▶ _Exercise_
Counting task for the entries below: give the number of lines that contain the word "complete", with no other text.
•••••
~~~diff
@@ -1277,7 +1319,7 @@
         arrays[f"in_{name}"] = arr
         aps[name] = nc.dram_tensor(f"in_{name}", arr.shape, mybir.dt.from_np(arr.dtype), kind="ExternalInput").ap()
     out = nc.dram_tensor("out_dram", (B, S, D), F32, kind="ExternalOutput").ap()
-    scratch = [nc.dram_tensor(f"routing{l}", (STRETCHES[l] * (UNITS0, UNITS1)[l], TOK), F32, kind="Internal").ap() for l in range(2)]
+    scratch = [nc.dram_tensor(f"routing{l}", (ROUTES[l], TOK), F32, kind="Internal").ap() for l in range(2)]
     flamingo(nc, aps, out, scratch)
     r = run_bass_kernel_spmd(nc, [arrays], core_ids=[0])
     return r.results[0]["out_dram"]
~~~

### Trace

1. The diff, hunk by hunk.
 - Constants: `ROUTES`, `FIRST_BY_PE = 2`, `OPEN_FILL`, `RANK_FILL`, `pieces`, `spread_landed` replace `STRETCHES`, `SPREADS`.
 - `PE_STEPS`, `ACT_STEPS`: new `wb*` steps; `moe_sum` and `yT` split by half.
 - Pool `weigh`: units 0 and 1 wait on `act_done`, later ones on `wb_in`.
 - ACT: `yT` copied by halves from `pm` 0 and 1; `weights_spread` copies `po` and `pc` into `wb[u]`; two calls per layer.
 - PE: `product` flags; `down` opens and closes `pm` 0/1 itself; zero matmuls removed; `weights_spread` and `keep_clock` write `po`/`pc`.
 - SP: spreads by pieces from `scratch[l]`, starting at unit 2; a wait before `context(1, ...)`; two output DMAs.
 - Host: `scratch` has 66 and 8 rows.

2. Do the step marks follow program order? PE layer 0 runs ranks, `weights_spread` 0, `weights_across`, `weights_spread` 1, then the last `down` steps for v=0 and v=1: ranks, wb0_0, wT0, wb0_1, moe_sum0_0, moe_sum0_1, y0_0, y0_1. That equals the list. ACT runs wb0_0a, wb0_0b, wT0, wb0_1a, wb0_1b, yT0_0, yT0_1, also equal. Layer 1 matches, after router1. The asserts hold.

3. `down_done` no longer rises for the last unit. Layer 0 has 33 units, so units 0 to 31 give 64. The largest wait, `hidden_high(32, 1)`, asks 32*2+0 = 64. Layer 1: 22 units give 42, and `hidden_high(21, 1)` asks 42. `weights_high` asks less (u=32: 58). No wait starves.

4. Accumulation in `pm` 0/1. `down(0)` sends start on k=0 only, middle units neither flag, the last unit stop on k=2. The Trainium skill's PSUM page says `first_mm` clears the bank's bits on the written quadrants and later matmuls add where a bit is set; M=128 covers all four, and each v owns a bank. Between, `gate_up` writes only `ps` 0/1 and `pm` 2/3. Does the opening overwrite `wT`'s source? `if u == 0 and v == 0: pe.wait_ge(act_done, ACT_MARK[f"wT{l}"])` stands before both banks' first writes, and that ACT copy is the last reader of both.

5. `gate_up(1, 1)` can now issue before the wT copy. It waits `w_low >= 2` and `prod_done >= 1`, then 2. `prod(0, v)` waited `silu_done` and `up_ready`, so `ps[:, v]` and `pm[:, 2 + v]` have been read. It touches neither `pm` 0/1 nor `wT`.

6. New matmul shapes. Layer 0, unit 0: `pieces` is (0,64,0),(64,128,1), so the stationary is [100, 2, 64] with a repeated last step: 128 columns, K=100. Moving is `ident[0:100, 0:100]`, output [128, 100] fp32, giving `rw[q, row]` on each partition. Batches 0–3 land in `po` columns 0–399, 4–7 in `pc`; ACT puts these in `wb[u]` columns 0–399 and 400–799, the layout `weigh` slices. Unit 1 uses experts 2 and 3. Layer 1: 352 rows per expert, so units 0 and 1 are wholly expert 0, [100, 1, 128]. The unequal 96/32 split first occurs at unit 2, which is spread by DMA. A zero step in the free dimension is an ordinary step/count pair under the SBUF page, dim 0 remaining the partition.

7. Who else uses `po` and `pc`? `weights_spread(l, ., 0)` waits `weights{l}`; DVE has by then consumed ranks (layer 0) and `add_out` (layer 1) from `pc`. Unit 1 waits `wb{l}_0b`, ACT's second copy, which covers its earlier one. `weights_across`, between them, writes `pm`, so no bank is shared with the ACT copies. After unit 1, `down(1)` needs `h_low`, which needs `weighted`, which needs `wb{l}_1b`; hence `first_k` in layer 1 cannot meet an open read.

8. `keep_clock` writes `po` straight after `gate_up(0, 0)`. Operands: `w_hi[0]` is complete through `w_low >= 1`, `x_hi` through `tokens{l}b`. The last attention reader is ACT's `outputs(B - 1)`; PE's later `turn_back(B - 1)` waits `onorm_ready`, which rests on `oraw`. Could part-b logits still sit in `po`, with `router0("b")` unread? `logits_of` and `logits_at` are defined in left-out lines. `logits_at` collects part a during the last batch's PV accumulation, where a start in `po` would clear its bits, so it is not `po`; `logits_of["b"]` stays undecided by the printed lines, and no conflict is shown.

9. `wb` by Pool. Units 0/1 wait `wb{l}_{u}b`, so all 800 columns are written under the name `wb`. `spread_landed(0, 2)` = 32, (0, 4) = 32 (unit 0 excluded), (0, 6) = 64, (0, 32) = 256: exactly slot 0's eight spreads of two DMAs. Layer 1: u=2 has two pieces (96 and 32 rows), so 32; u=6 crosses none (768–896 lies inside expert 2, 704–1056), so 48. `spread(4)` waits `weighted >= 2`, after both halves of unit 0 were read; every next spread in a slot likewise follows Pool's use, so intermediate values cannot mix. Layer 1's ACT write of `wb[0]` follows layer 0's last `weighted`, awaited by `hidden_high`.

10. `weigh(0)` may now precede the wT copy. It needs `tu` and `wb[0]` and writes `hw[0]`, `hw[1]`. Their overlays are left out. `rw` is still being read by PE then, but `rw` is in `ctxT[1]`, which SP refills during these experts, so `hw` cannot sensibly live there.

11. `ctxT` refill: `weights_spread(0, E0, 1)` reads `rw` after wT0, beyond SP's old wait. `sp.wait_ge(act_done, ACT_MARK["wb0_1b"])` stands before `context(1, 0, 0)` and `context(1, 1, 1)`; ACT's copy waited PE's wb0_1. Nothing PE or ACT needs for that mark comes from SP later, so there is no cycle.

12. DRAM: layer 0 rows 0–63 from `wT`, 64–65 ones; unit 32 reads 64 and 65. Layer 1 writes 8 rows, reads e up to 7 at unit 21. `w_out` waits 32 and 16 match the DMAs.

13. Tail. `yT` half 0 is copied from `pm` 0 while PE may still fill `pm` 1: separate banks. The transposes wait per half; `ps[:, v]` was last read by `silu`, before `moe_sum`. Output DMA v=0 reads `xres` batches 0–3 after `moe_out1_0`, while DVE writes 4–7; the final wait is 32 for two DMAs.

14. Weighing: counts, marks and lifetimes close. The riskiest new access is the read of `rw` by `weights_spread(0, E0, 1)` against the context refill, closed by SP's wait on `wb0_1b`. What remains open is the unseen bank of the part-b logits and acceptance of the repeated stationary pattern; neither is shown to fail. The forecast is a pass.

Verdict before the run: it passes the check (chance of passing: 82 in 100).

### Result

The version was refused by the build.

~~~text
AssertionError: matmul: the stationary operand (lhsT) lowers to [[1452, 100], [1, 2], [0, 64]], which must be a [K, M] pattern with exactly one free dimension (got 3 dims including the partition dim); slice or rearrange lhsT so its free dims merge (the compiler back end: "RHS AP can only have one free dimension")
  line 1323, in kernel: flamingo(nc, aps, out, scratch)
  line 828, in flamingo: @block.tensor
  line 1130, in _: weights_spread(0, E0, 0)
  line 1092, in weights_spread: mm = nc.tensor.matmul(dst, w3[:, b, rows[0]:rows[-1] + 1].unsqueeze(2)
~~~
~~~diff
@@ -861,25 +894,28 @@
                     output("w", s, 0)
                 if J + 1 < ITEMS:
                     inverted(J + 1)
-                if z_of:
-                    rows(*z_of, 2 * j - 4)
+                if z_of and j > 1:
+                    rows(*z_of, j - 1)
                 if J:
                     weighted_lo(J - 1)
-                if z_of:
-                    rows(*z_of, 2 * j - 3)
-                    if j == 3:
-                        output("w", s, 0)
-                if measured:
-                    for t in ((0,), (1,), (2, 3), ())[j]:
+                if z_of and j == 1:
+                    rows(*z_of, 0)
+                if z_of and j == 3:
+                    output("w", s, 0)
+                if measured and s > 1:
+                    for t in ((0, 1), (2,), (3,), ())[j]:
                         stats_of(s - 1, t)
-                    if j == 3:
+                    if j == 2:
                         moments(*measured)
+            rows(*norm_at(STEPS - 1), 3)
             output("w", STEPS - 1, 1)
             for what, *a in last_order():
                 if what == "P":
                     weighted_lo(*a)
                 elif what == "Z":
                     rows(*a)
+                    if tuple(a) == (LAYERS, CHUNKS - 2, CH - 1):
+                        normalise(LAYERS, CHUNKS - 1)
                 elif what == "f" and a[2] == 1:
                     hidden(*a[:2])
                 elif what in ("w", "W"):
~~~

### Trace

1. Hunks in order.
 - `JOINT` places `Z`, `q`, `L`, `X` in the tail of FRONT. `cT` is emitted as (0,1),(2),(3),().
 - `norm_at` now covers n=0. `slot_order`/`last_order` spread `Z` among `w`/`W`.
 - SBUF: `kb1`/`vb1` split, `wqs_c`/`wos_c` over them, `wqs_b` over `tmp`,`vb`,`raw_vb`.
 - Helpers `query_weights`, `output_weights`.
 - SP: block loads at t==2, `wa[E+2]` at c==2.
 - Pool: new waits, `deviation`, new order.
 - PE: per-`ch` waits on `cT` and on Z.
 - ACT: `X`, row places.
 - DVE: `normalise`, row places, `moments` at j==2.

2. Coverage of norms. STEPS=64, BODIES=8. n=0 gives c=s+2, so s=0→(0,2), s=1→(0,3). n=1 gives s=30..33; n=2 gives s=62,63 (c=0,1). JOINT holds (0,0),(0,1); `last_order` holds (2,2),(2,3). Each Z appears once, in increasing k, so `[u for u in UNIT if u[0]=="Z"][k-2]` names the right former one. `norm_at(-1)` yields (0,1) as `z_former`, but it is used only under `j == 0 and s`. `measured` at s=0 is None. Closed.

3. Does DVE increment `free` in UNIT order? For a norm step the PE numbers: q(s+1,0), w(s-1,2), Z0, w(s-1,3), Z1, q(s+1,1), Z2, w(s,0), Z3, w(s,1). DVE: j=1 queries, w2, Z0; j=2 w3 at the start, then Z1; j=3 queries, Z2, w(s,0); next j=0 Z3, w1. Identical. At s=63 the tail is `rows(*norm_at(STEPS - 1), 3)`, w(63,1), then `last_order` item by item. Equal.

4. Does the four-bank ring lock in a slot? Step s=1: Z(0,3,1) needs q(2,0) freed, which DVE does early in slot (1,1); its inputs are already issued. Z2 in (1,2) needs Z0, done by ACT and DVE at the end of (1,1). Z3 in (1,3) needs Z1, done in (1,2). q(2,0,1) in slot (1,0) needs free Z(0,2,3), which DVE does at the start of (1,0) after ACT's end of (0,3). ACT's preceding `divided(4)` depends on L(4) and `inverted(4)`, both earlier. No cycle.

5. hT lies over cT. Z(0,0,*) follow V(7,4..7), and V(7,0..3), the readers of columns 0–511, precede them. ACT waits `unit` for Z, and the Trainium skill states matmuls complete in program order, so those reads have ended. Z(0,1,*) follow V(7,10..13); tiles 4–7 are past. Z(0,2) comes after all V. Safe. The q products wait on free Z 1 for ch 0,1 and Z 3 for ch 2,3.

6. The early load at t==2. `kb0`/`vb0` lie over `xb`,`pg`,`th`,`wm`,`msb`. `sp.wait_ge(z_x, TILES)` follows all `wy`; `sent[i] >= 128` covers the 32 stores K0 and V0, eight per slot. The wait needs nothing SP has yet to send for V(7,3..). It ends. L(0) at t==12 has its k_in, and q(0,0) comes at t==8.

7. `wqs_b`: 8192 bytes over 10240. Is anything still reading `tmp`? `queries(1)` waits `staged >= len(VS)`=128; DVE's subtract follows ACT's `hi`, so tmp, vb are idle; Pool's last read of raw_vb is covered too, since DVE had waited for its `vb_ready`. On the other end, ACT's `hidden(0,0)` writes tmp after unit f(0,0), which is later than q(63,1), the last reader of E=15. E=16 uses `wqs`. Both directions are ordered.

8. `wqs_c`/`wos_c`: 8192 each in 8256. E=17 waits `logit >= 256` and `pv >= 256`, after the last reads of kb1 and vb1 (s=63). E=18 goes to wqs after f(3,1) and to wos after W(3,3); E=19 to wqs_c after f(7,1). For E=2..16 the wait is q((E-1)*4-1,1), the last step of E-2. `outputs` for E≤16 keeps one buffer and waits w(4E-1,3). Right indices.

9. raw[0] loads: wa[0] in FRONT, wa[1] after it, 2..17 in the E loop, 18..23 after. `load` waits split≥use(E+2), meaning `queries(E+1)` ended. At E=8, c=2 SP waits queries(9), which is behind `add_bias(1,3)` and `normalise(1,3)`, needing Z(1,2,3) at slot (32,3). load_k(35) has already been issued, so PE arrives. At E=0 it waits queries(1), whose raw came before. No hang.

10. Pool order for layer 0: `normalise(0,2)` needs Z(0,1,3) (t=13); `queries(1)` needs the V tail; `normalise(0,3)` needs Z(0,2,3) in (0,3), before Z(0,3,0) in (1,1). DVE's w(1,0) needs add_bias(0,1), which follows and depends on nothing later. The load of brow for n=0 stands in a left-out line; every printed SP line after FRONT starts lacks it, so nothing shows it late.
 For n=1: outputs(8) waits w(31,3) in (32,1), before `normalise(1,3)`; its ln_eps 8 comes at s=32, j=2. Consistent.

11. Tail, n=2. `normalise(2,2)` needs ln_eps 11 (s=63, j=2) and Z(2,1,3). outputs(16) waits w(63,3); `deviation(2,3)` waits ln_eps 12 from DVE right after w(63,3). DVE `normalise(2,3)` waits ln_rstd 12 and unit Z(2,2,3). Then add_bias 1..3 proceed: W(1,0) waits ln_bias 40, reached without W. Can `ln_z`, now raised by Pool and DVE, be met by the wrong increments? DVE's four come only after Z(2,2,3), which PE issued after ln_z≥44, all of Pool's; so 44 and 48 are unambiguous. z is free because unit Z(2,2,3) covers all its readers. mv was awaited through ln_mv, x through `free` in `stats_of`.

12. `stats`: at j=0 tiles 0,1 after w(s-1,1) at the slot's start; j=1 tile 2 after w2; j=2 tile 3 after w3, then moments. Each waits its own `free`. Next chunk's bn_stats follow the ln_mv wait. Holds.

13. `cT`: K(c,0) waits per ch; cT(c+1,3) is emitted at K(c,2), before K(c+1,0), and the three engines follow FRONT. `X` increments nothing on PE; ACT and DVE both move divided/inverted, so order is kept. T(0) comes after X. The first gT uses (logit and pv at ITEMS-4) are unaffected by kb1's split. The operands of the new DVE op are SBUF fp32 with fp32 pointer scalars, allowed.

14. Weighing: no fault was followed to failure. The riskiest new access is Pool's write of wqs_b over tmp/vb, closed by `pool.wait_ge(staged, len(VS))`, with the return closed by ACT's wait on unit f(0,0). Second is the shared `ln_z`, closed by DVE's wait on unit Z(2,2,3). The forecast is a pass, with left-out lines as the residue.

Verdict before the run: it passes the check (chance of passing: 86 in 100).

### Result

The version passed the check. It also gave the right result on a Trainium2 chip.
•••••
▶ _Answer space_
2